Most importantly, women capable of fostering sweeping change will wield disproportionate leverage in our politics, business communities and economy.
Bias, Meet Truth
Assuming women are able to capitalize on the opportunities that data science creates, there's still the challenge of retaining their position at the highest levels of a business. A recent study from the Rockefeller Foundation found that when a company is failing, female CEOs are blamed for poor leadership far more often than male CEOs. The contrast was stark: 80 percent of news stories blamed the female CEOs, compared to 31 percent for men.
I'm encouraged by big data because it will not only empower women, it will level the playing field in the C-suite.

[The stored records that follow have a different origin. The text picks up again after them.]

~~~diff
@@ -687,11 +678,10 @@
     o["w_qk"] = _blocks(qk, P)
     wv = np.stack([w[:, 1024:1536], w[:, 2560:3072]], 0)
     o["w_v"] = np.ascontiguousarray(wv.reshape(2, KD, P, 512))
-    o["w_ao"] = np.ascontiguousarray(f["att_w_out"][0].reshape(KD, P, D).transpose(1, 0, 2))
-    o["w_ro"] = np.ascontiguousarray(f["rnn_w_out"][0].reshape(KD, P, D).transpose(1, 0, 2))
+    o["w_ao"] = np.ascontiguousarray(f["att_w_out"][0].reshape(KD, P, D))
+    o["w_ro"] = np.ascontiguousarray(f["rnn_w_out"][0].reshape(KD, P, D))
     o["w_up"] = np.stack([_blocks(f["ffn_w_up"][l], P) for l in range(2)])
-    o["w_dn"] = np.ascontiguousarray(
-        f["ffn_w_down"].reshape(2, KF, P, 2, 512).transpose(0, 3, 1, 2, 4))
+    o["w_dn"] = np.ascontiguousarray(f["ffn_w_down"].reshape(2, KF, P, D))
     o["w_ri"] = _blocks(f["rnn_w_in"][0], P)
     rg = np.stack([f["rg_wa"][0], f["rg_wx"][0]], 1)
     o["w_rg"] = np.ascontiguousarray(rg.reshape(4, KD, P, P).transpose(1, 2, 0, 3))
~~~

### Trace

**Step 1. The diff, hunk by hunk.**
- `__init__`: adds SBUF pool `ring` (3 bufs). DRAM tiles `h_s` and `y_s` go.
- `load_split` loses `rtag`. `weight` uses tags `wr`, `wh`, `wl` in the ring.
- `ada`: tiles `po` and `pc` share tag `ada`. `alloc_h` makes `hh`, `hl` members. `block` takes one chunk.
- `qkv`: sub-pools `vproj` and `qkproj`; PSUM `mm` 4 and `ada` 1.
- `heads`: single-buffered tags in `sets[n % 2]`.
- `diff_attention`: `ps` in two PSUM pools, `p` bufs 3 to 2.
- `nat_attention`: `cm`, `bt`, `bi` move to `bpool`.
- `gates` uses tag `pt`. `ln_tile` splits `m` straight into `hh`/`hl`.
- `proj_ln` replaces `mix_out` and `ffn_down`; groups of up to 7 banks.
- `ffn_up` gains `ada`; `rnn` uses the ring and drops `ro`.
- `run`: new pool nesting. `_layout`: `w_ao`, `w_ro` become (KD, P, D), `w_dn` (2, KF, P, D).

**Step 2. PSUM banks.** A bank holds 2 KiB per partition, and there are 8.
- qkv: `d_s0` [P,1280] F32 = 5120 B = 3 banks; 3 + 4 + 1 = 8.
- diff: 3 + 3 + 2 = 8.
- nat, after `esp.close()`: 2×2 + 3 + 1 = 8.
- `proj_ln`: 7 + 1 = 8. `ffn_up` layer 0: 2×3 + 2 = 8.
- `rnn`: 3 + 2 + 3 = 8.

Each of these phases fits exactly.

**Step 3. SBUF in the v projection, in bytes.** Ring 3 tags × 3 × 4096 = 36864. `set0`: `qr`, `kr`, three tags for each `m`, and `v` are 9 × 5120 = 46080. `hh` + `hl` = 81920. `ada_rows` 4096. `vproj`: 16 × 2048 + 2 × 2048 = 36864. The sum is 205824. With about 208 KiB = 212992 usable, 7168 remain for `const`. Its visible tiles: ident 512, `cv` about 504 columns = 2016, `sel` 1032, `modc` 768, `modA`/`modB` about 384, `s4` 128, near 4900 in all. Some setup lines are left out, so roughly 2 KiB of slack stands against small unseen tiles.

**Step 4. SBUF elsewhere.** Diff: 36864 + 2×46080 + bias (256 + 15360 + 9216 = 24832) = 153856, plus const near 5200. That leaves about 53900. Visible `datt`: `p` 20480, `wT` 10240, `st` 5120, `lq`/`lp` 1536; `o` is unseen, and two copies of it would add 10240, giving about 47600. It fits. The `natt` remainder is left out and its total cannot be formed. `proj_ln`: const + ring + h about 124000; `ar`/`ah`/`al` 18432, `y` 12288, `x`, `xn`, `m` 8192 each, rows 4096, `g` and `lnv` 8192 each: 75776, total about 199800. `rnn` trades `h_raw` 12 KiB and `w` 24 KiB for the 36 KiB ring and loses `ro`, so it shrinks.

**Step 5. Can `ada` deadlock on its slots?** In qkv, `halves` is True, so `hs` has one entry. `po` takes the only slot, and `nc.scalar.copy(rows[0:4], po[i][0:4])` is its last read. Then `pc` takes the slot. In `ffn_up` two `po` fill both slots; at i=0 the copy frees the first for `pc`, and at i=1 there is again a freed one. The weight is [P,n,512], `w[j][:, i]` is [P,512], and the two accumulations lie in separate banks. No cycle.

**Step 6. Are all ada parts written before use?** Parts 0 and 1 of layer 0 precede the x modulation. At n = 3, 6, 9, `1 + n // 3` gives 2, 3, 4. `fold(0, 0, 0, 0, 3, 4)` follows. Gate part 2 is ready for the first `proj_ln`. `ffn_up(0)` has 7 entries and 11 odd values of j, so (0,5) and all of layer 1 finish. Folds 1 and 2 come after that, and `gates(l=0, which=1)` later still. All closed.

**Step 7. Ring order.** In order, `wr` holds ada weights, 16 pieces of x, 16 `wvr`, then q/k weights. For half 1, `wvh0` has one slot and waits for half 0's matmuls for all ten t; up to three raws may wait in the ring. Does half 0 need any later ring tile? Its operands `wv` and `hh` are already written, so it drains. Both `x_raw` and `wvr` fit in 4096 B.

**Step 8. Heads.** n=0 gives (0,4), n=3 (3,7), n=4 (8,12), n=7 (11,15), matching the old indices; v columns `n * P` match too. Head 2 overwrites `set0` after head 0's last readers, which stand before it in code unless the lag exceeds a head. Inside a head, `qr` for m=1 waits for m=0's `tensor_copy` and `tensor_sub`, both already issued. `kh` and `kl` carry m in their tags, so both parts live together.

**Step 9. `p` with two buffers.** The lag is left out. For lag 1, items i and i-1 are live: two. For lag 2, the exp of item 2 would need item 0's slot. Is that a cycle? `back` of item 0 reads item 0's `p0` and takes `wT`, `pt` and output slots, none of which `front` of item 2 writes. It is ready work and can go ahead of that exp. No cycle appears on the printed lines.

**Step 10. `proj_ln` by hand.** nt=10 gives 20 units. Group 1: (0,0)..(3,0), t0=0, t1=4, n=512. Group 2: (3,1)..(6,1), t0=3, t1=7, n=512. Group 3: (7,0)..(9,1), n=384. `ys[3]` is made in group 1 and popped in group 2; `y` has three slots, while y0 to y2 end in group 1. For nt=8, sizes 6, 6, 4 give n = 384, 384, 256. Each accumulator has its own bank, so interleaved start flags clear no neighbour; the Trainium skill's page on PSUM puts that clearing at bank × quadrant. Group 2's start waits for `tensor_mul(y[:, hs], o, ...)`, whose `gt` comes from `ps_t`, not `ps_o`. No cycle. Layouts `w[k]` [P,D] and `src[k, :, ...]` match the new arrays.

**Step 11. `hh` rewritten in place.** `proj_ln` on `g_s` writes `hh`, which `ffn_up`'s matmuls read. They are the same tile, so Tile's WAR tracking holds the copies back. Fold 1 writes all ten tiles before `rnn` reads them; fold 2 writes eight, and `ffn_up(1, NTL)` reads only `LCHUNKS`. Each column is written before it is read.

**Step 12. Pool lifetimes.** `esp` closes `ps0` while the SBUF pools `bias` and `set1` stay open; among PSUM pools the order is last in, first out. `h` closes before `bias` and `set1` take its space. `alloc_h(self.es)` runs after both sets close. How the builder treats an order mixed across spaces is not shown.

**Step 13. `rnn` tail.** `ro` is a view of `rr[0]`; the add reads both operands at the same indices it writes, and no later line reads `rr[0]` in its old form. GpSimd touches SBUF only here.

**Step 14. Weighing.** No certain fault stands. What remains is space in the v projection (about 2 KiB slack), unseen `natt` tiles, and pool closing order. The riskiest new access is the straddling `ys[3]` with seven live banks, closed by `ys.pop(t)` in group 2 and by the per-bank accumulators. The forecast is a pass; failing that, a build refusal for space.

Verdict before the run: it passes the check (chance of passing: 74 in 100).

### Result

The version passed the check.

Studies have proven that companies with more women in the C-suite are more profitable than those with fewer women. Other research has shown female CEOs in the Fortune 1000 outperform the S&P 500 over their tenures; yet, only 5 percent of the Fortune 1000 companies have female CEOs, and the "double bind" problem for female leaders persists even today, according to research from Catalyst.
In the near future, the double standard women face in the workplace will wane as adoption of data-driven decision making grows. Gone are the days of trashing a female executive for her "leadership skills" without taking a closer look at her personal and financial-performance metrics.
For that very reason data science doesn't just help women advance their careers, it secures their footing at the top. The result is better-performing businesses, accelerated social change and a global economy that works better for all of us.